Thursday, February 27, 2014

The IOS goto fail Vulnerability and Code Practices

By now most everyone has read about the IOS vulnerability that was fixed last Friday. Because that portion of code is open source, it didn’t take long for the security community to track down the offending issue and bring it to the light of day. The majority of comments I have read have wondered how such a simple break could make it out in to the wild. I thought it would be fun to speculate as to how it happened and also to do a little code review. A good in depth review of the bug and it’s implications from a user standpoint is here.

*Disclaimer – I don’t consider myself better or above mistakes like this. The code I write today is as good as I understand the technology today, code I wrote last week is always not as good as it could be now. We are constantly learning as developers and continually making our code better. Reviewing the code we wrote last week and contemplating ways to make it better are all a part of becoming that better developer we all strive to be.

As developers we have come up with some best practices when coding, rules of thumb that we should follow. Most of these practices are debated and fought over like religious battles. They are usually a tug of war between readability, succinctness and performance. Most of the battles are grey areas. There is little black and white to software design and architecture. Code statements themselves are black and white, it either works or doesn’t. The composition of statements into useful code is still more art than science. Every program is unique with different user stories and different behaviors.
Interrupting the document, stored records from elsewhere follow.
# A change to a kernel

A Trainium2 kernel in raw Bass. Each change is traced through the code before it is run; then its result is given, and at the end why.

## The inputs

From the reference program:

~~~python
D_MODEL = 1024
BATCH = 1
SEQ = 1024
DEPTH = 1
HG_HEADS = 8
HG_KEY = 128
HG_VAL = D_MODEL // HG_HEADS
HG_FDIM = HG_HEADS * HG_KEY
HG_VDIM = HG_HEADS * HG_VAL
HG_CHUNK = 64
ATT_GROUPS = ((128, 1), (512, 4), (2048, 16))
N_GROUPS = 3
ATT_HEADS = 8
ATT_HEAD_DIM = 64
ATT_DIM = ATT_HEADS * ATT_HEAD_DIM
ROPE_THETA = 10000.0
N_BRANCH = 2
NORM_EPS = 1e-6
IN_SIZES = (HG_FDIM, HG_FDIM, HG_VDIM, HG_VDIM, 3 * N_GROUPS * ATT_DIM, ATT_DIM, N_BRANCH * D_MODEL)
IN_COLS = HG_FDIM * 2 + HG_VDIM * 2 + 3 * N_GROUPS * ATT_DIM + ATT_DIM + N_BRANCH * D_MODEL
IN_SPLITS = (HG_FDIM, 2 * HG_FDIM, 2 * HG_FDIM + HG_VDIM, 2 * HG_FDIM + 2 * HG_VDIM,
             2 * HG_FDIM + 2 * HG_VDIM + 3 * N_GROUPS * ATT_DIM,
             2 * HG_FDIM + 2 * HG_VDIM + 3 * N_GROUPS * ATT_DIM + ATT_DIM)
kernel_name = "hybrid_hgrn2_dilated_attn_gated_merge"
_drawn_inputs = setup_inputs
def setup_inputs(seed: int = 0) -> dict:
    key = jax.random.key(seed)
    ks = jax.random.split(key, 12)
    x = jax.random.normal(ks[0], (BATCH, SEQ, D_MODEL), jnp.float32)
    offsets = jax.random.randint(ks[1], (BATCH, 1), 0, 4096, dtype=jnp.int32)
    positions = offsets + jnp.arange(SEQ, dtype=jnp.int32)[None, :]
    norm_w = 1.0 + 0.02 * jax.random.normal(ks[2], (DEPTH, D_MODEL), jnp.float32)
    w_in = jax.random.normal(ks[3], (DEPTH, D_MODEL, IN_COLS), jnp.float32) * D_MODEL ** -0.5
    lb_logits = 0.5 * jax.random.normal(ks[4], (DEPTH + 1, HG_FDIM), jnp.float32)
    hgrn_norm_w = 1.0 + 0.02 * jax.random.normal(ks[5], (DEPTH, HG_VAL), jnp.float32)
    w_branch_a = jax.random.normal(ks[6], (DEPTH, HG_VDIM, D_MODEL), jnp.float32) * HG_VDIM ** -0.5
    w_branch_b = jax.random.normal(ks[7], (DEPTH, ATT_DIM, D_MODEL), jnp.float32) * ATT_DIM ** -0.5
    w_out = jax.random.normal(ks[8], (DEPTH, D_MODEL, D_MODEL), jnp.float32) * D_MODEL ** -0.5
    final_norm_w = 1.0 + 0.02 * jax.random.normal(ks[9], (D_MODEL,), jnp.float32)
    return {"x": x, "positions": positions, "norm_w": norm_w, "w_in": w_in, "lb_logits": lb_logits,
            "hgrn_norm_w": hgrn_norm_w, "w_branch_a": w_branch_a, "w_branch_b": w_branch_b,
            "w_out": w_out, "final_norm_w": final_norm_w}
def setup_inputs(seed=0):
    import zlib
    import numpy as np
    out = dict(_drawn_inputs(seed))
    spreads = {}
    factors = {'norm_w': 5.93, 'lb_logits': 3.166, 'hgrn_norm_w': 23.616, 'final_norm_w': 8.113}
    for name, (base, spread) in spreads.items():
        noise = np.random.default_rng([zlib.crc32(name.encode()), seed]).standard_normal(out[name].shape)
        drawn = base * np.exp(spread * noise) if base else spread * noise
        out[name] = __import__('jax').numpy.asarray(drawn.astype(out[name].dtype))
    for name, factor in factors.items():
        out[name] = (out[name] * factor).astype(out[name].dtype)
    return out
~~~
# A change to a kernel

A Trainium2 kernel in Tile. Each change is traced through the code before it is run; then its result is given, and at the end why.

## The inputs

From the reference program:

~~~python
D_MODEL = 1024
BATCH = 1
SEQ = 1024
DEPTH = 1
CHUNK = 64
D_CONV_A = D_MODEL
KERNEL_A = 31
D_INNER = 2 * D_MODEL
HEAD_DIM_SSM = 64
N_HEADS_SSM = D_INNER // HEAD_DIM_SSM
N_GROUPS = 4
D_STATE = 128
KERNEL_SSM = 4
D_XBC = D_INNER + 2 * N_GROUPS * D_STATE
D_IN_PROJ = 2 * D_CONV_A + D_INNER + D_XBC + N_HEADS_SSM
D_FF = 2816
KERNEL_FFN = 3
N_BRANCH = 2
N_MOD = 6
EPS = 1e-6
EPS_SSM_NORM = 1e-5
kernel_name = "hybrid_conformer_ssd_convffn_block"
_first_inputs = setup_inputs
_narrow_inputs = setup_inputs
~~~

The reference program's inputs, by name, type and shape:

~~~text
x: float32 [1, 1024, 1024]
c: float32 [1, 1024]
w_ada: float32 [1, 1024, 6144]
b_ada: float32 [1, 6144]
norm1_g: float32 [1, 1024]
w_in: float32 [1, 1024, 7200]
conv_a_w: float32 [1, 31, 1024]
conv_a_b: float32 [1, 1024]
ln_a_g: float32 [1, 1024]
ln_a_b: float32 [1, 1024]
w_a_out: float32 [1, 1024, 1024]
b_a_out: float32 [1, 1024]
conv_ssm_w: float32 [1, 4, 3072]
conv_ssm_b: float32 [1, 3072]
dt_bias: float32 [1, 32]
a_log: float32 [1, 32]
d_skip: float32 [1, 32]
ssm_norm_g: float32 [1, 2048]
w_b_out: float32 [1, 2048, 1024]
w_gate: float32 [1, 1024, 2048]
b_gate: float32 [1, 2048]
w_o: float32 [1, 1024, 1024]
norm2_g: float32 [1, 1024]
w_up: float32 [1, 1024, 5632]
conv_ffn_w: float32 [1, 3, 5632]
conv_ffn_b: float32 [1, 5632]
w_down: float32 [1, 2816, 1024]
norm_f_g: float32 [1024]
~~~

This code is interesting piece to review because in my opinion not following best practices led to this vulnerability. Individually they do not present a clear issue, but in tandem they allowed a single extra line of code to hide in the file unnoticed by compilers or humans. 99% of the time following the best practice is the best approach because doing so reduces the chances of bad stufftm happening, but 1% of the time there is good reason not to. Knowing when is the key.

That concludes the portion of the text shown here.